Longer-term defenses and hardening checklist for store owners
- Patch management: maintain an update policy and test updates in staging; prioritise critical patches in production.
- Limit checkout extensions: each plugin increases attack surface—remove or replace rarely used extensions.
- Runtime protection: use WAF/virtual patching as a stop-gap when immediate updates are not possible.
- Logging: centralise web, PHP and DB logs and have processes to search for suspicious activity.
- Order review workflows: implement manual review or risk scoring for high-value orders.
- Least privilege: minimize admin accounts and avoid exposing public endpoints unless necessary.
- Secure SDLC: require security reviews, static/dynamic tests and boundary-value checks for numeric inputs.
- Nonces & permission callbacks: require them for AJAX and REST endpoints.
- Periodic testing: regular security audits and penetration testing catch issues earlier.
Example: quick script to find suspicious orders (admin/DB usage)
Search the database for tip meta values below zero (replace _order_tip_amount
with the plugin’s actual meta_key).
WP-CLI example:
wp db query "SELECT post_id, meta_value FROM wp_postmeta WHERE meta_key = '_order_tip_amount' AND CAST(meta_value AS SIGNED) < 0;"
SQL example:
SELECT p.ID AS order_id, p.post_date, pm.meta_value AS tip_value
FROM wp_posts p
JOIN wp_postmeta pm ON pm.post_id = p.ID
WHERE p.post_type = 'shop_order'
AND pm.meta_key = '_order_tip_amount'
AND CAST(pm.meta_value AS DECIMAL(10,2)) < 0;
Always back up your database before running maintenance queries.
A short note for plugin developers
- Even guest workflows require strict input validation when they affect totals.
- Do not rely on client-side checks; implement server-side validation and capability checks.
- Include negative and boundary-value tests in your test suite for numeric inputs.
- Document public endpoints and ensure appropriate authentication or validation is applied.
Closing — overview and final recommendations
This vulnerability reinforces a simple rule: any feature that affects payments or order totals must be validated and protected on the server.

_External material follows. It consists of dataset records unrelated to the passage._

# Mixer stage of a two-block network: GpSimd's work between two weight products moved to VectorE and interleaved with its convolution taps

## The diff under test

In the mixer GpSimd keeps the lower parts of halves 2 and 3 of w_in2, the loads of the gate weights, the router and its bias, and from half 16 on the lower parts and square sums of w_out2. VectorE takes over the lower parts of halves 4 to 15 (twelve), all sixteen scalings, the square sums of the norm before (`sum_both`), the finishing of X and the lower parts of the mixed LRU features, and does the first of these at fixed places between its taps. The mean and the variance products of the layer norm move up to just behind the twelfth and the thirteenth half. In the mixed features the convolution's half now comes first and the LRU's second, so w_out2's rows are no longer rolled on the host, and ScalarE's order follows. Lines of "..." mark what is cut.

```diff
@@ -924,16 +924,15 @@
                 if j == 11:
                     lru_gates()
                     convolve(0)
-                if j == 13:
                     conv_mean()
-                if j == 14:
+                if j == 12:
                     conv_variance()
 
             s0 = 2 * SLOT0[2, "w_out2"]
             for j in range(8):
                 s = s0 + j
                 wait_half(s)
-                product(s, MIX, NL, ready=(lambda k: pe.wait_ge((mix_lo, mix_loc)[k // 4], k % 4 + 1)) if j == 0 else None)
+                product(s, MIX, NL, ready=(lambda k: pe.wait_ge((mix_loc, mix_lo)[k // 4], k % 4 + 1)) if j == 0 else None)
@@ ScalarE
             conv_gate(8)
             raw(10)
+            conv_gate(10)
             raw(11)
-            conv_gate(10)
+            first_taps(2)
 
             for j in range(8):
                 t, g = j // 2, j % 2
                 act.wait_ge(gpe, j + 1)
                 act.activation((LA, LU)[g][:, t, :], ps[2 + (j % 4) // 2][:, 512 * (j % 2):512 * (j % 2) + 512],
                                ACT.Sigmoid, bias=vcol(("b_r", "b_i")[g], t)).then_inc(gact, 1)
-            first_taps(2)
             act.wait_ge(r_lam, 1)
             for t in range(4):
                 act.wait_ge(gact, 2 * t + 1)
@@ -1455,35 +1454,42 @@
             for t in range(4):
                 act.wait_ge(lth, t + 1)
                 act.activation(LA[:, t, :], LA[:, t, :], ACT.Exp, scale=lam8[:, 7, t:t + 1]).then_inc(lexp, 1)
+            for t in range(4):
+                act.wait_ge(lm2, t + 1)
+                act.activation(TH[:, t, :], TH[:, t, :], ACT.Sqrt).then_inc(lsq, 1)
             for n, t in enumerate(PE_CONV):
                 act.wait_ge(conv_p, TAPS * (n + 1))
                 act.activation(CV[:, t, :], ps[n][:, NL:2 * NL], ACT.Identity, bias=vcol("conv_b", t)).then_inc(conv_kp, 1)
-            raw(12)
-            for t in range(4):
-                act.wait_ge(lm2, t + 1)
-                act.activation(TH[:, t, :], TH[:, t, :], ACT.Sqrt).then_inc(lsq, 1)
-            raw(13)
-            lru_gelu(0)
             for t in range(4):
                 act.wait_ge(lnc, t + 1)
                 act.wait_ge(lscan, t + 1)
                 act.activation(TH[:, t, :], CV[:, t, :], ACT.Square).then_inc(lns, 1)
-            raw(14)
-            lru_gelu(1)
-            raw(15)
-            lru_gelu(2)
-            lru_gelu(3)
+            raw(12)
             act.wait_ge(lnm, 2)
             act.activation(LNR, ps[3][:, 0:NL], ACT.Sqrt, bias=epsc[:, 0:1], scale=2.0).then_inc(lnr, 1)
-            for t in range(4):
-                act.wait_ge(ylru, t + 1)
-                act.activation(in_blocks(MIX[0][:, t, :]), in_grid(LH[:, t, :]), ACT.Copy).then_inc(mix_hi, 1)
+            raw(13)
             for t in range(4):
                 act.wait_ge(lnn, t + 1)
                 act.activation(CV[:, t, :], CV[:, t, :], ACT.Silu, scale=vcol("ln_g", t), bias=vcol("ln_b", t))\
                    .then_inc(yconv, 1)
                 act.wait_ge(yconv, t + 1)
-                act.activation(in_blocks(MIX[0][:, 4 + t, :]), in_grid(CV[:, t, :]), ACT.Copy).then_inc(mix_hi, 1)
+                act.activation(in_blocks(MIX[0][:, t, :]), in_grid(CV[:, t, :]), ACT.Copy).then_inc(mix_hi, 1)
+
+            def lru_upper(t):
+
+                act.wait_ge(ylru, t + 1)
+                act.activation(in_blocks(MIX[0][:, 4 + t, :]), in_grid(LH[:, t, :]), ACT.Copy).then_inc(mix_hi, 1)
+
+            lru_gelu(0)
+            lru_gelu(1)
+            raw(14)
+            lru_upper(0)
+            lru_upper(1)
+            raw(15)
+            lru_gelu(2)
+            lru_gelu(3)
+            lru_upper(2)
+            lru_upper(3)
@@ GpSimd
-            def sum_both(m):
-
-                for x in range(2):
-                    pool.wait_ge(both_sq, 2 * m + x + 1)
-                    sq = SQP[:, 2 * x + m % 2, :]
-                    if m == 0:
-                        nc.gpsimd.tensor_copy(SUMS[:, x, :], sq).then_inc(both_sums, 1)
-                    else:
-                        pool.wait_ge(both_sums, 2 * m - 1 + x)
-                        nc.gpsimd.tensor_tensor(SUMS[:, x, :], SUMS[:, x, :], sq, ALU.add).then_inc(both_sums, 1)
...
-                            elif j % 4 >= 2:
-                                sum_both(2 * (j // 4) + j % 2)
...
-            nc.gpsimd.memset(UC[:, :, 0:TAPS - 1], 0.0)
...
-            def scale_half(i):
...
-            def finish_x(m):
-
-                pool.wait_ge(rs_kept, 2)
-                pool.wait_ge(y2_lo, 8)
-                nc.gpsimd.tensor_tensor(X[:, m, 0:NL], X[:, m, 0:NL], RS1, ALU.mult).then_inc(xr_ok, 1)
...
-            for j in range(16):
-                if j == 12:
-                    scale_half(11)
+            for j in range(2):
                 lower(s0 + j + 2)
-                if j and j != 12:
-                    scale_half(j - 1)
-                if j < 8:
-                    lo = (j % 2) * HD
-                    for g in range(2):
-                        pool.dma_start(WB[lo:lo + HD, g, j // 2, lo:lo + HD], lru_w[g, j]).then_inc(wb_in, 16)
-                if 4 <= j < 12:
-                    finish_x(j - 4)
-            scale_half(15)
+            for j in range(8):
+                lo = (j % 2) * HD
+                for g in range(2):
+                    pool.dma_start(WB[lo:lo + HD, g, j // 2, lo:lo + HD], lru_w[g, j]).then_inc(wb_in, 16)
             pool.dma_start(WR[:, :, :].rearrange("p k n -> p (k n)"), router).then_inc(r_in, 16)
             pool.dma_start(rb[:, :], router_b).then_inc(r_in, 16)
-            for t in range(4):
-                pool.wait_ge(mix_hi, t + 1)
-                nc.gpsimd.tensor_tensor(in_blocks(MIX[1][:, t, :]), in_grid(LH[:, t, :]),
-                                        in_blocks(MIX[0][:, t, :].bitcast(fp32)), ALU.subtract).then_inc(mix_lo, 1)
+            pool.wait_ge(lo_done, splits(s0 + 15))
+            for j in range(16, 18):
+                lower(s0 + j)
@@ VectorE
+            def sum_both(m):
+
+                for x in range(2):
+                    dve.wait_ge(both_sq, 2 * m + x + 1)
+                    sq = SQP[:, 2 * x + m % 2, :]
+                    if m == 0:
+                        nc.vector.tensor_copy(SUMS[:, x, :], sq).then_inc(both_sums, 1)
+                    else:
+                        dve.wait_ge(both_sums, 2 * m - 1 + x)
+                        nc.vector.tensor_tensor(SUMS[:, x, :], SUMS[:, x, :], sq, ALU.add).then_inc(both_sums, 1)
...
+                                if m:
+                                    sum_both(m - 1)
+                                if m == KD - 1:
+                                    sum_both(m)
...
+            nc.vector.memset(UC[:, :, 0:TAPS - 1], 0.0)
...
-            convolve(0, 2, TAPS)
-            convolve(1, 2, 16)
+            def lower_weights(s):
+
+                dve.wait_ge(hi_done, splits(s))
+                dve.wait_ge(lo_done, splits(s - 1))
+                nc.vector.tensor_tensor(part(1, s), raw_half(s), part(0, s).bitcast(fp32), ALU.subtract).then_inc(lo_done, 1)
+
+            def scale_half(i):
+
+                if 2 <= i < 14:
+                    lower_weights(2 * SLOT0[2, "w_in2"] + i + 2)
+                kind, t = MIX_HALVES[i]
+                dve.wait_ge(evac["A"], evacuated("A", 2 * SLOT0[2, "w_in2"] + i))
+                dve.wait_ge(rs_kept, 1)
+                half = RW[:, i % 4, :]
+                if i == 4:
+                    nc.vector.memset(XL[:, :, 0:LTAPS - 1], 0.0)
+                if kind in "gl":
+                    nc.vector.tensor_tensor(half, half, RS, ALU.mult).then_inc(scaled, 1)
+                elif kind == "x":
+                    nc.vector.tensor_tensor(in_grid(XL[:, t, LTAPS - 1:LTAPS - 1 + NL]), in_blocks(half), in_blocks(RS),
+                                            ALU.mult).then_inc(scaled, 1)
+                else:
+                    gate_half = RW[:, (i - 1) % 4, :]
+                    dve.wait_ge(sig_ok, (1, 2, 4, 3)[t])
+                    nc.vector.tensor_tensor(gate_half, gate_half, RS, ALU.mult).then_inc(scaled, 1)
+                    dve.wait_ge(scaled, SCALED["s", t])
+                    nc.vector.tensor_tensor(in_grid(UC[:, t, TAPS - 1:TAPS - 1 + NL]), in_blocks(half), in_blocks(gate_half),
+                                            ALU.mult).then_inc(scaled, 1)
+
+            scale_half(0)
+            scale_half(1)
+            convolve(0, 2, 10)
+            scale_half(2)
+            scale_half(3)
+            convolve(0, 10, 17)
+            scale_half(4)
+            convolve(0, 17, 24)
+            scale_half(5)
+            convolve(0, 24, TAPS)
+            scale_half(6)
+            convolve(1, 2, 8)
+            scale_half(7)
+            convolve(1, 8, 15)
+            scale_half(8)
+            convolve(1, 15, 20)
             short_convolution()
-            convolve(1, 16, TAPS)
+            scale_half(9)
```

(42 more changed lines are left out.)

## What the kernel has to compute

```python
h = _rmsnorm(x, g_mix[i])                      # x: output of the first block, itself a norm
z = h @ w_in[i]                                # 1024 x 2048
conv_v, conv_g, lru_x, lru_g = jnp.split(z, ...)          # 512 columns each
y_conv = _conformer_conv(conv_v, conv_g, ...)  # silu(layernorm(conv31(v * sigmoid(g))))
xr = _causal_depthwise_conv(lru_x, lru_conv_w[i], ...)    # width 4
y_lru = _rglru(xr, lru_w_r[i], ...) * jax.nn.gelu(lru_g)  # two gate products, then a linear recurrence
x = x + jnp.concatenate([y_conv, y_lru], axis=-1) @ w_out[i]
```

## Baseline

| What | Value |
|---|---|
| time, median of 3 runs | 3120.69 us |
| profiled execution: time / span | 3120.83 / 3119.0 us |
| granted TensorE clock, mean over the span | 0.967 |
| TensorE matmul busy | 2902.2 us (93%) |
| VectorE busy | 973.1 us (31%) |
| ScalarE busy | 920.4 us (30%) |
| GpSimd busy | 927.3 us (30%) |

Immediate actions for store owners and operators:
- Update the plugin to version 1.5.5 immediately, or disable the plugin until patched.
- If you cannot patch right away, implement WAF rules to block negative tip submissions and unauthenticated modifications.
- Search your orders and logs for signs of abuse and preserve evidence if you find suspicious activity.
- Deploy monitoring and alerting for similar patterns to catch future abuse faster.
If your team needs assistance, engage your hosting provider, internal security team or a qualified security consultant to implement mitigations and perform forensic review. Treat inputs that affect monetary amounts as high-risk until proven safe.
Published: 14 August 2025 — Advisory prepared from the perspective of a Hong Kong-based security practitioner.